Given records: Begin

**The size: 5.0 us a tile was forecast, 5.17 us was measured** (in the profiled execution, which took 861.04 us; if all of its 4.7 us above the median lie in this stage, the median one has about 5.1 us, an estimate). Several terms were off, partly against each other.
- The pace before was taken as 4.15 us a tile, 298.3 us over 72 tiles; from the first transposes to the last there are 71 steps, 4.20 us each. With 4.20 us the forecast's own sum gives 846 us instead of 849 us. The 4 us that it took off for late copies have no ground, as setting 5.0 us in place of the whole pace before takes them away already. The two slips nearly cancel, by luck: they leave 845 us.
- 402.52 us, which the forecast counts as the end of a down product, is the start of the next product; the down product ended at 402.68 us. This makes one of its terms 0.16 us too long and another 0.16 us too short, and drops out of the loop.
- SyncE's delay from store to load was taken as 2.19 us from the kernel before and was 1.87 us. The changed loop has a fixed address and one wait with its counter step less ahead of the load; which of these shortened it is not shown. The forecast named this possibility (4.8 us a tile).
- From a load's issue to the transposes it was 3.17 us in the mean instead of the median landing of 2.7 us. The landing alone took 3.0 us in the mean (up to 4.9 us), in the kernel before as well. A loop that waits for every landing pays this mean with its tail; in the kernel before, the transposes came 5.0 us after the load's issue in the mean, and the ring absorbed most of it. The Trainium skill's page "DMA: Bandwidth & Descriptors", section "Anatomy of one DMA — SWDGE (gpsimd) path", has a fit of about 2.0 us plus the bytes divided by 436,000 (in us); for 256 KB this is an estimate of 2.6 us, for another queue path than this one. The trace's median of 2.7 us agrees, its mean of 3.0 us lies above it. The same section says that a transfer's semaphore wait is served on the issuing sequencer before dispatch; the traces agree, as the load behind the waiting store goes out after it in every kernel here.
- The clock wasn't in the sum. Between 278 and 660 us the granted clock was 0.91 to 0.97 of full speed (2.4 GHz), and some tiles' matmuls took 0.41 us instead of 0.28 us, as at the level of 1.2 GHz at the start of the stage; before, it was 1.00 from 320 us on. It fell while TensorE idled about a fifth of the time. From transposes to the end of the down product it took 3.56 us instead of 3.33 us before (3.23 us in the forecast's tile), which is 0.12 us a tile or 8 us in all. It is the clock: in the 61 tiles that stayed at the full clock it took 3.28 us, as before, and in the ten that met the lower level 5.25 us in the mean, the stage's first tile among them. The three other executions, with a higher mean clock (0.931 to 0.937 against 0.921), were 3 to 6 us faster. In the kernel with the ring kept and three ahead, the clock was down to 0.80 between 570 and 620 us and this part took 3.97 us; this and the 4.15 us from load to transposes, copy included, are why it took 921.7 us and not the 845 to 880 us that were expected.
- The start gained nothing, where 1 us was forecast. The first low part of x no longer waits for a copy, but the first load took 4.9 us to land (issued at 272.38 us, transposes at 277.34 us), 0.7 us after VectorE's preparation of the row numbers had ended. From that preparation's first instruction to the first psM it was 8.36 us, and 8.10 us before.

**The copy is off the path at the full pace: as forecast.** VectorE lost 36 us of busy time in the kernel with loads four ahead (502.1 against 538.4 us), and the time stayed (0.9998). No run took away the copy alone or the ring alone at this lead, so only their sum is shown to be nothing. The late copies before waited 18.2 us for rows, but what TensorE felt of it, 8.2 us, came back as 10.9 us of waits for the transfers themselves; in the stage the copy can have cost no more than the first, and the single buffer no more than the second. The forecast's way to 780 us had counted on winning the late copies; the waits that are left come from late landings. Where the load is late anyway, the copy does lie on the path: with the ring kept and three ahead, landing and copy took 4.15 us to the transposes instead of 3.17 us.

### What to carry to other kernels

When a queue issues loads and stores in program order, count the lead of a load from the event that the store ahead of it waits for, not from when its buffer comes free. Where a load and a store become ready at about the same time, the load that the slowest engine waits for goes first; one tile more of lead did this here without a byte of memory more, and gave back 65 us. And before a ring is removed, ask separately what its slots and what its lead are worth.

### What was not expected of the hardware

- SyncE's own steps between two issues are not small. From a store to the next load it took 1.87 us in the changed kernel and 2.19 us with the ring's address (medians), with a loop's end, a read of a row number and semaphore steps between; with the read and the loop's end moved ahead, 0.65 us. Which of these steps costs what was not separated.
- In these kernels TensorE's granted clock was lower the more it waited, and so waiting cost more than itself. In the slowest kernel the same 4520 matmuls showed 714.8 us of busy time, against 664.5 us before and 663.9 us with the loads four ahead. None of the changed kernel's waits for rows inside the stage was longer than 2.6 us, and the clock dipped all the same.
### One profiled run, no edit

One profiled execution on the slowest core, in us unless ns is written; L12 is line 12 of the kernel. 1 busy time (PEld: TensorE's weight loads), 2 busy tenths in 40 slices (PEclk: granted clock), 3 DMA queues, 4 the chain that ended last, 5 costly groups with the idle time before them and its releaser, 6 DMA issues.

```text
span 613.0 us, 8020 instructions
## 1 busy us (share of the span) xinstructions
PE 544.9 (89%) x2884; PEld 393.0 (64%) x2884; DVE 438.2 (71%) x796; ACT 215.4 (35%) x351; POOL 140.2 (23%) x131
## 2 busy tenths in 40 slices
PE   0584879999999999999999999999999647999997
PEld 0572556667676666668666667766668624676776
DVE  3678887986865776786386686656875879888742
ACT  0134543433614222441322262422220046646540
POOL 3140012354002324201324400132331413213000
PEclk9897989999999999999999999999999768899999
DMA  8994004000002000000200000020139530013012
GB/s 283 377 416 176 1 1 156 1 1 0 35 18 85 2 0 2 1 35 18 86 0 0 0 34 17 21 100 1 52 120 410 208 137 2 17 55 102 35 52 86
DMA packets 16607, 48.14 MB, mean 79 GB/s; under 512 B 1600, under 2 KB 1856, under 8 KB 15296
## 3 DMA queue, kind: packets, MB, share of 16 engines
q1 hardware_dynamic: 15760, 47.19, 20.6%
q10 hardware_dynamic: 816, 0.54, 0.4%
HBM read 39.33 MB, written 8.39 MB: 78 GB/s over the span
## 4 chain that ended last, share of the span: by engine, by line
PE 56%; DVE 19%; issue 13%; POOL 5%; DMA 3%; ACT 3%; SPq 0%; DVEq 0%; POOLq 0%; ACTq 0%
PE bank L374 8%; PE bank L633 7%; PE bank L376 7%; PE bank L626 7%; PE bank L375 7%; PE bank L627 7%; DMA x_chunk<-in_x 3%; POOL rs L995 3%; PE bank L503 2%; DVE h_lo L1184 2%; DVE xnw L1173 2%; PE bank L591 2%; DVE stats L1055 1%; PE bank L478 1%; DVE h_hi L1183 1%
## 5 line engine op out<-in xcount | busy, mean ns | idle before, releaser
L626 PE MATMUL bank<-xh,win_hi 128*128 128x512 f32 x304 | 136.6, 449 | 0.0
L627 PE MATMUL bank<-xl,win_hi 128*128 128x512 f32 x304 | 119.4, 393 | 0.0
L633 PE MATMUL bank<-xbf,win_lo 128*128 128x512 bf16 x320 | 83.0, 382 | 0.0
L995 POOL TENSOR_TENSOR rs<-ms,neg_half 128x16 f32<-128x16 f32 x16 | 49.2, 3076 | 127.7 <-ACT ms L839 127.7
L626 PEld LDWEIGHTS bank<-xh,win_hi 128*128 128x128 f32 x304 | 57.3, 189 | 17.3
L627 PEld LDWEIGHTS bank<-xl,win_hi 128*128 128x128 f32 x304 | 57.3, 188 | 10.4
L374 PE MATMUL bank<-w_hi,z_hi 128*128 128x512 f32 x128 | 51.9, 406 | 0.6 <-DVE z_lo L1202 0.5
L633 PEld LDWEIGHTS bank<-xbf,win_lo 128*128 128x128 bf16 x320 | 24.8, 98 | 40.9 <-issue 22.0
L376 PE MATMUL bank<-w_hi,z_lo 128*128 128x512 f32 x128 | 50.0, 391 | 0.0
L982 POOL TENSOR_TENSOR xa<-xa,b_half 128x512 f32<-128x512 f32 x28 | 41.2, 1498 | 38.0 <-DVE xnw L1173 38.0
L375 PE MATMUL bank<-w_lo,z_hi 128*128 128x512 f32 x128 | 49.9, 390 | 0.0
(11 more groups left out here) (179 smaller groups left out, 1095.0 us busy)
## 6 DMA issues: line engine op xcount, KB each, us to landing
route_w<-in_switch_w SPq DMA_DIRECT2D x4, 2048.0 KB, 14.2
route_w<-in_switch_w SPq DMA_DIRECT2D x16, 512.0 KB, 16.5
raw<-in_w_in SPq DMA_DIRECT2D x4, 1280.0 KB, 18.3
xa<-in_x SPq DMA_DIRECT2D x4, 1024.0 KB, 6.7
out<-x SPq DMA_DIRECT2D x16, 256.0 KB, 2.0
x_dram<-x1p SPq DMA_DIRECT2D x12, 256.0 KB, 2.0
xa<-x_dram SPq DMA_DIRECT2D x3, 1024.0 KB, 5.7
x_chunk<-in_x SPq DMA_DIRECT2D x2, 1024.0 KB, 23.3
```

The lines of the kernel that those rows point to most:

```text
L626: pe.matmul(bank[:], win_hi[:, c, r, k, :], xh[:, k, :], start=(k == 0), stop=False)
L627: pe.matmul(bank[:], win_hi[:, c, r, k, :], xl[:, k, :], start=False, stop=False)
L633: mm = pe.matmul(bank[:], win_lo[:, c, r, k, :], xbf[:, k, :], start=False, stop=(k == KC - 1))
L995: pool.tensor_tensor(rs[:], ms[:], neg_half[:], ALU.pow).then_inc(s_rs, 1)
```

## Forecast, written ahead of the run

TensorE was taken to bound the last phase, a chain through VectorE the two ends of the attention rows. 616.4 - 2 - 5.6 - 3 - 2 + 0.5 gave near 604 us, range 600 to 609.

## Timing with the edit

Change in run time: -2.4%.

Given records: End

Filter the preceding entries down to the lines with "chain".

One profiled execution on the slowest core, in us unless ns is written; L12 is line 12 of the kernel. 1 busy time (PEld: TensorE's weight loads), 2 busy tenths in 40 slices (PEclk: granted clock), 3 DMA queues, 4 the chain that ended last, 5 costly groups with the idle time before them and its releaser, 6 DMA issues.
## 4 chain that ended last, share of the span: by engine, by line
TensorE was taken to bound the last phase, a chain through VectorE the two ends of the attention rows. 616.4 - 2 - 5.6 - 3 - 2 + 0.5 gave near 604 us, range 600 to 609.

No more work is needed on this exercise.